Antrean Berjam-jam Warnai Final Piala Dunia 2026: Trump Jadi Biang Kerok?
Baca dalam 60 detik
- Kehadiran Presiden AS Donald Trump di final Piala Dunia 2026 memicu pengamanan super ketat oleh Secret Service, menyebabkan antrean panjang hingga dua jam di Stadion New York New Jersey.
- Dua lapis pemeriksaan ala bandara (Secret Service dan TSA) diterapkan, memicu keluhan dari penggemar dan media karena proses masuk yang lambat.
- Meski gate dibuka lebih awal dan jumlah penjagaan ditambah, belum ada indikasi penundaan kick-off, namun pengalaman penonton tercoreng oleh kemacetan masuk stadion.

Antrean panjang hingga dua jam mewarnai pintu masuk Stadion New York New Jersey jelang laga final Piala Dunia 2026 antara Spanyol dan Argentina, akibat pengamanan ekstra yang dipicu oleh kehadiran Presiden Amerika Serikat Donald Trump. Pertandingan yang dijadwalkan kick-off pukul 15.00 waktu setempat itu terpaksa dihadiri oleh penonton yang sudah mengantre sejak empat jam sebelumnya, menjadikan momen puncak turnamen ini tercemar oleh kemacetan akses yang tidak biasa.

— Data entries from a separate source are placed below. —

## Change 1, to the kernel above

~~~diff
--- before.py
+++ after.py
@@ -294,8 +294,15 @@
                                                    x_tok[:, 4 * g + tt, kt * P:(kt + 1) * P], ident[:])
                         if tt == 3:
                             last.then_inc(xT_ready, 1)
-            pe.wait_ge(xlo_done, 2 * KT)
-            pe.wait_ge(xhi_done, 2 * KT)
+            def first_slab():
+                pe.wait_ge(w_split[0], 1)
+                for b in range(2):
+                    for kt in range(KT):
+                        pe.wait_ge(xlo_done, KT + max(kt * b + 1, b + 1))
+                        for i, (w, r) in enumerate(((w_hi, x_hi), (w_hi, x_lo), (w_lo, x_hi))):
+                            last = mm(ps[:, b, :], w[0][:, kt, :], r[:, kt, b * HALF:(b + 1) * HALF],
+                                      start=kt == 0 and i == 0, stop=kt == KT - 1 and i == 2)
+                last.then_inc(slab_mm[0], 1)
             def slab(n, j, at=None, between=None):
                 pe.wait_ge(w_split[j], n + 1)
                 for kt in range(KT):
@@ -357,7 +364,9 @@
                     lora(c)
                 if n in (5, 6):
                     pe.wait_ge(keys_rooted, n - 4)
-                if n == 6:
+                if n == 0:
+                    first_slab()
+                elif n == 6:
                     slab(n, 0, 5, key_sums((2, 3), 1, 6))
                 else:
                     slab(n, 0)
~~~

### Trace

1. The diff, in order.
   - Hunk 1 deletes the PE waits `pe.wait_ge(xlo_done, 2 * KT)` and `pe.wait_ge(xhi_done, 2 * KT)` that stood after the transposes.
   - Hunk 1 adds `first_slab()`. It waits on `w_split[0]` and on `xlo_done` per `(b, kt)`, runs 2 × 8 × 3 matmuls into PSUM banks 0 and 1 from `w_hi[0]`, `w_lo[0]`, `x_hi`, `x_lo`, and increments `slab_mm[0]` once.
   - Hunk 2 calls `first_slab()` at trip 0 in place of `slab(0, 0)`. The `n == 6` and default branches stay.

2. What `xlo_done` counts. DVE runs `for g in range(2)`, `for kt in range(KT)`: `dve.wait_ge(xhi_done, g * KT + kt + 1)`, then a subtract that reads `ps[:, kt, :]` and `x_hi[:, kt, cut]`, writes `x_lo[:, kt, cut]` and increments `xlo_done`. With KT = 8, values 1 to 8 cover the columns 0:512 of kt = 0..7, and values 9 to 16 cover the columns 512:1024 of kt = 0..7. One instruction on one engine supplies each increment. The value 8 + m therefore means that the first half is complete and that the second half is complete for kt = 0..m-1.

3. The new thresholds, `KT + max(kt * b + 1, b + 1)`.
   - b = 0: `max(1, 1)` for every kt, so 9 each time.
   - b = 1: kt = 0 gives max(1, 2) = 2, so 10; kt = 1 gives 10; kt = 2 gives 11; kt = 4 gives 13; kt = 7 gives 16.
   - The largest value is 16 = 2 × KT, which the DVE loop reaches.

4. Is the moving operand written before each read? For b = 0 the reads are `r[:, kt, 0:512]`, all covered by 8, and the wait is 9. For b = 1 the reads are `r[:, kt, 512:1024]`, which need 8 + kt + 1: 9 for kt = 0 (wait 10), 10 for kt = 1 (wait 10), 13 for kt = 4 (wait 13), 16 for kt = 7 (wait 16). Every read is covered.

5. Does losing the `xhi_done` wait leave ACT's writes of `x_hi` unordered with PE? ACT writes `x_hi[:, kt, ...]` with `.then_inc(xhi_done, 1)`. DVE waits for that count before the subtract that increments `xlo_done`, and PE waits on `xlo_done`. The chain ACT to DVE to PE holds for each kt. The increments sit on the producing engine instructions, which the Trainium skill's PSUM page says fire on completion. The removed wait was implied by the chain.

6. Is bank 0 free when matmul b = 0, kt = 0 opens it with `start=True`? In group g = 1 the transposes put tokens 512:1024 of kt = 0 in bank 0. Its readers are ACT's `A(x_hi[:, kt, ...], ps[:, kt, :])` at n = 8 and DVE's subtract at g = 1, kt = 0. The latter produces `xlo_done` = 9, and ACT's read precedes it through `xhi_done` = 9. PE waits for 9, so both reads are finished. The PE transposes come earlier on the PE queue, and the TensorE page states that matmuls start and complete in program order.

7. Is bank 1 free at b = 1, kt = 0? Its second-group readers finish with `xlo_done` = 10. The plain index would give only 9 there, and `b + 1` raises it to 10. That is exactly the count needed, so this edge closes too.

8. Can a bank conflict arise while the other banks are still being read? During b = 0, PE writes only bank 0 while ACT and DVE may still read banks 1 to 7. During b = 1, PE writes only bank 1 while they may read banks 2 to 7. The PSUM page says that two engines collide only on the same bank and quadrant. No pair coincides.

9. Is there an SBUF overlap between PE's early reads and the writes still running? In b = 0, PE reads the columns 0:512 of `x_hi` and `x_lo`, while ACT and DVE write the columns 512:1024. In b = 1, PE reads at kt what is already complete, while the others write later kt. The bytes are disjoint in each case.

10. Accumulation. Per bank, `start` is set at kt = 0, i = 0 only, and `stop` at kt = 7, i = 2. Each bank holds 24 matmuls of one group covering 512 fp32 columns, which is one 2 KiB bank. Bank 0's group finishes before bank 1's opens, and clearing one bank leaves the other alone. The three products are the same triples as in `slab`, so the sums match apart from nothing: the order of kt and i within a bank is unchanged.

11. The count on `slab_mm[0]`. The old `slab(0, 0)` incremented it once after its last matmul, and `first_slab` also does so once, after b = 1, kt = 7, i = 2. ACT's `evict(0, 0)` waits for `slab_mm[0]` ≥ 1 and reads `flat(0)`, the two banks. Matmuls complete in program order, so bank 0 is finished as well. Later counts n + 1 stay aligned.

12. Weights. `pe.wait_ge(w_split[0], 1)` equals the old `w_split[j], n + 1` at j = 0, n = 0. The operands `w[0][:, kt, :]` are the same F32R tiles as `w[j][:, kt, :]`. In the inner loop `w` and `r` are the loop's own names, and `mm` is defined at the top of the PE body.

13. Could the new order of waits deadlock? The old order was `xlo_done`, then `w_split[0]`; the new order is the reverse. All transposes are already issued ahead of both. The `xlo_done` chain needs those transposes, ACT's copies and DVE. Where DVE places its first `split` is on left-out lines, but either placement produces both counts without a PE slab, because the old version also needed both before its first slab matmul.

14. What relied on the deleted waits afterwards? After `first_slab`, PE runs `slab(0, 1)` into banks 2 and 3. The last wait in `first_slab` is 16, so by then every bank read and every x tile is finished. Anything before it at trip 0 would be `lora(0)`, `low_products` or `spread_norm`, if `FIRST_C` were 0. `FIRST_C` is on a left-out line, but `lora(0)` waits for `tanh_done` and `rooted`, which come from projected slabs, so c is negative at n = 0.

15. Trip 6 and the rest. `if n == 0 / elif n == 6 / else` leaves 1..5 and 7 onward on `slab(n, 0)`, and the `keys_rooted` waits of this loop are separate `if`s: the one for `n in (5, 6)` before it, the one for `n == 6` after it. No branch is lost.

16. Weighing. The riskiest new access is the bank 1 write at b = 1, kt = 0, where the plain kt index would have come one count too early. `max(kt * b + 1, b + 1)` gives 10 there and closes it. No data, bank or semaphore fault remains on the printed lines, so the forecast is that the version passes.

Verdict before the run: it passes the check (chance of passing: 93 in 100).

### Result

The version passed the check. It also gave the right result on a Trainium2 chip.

Stadion berkapasitas 82.500 kursi itu menjadi saksi duel dua raksasa sepak bola dunia. Namun, perhatian justru tertuju pada prosedur keamanan yang diterapkan. Sebagai satu-satunya laga Piala Dunia yang ditonton langsung oleh Trump, Secret Service mengambil alih kendali keamanan, menggandeng Transportation Security Administration (TSA) yang biasanya bertugas di bandara. Akibatnya, setiap pengunjung—termasuk awak media—harus melewati pemindaian ala bandara, lengkap dengan detektor logam dan pemeriksaan tas.
Kebijakan ini memicu keluhan, terutama dari kalangan media. Seorang wartawan mengaku diarahkan ke antrean lain karena tidak ada anjing pelacak di pintu masuk tertentu. Relawan Piala Dunia di lokasi menyebutkan bahwa volume penonton yang tiba lebih awal jauh melebihi pertandingan-pertandingan sebelumnya di stadion yang sama. Meskipun pihak panitia membuka gerbang tambahan secara bertahap sejak pukul 11.00 waktu setempat, antrean tetap mengular.
Bagi penggemar sepak bola Indonesia yang menonton via siaran langsung, kejadian ini menjadi pengingat betapa besarnya skala dan kerumitan logistik turnamen global. Meski tidak berdampak langsung pada penonton di Tanah Air, cerita ini menyoroti bagaimana faktor keamanan dan politik bisa mengganggu kenyamanan suporter. Di Indonesia, di mana antrean panjang juga kerap terjadi di event olahraga besar, pelajaran tentang manajemen kerumunan dan koordinasi keamanan bisa menjadi bahan evaluasi.
Sejauh ini, tidak ada indikasi penundaan kick-off. Namun, pengalaman buruk saat memasuki stadion berpotensi mencoreng kesan final yang seharusnya meriah. Pertanyaannya, apakah panitia Piala Dunia 2026 akan mengevaluasi prosedur keamanan untuk laga-laga berikutnya, atau justru mengorbankan kenyamanan demi keamanan yang berlebihan?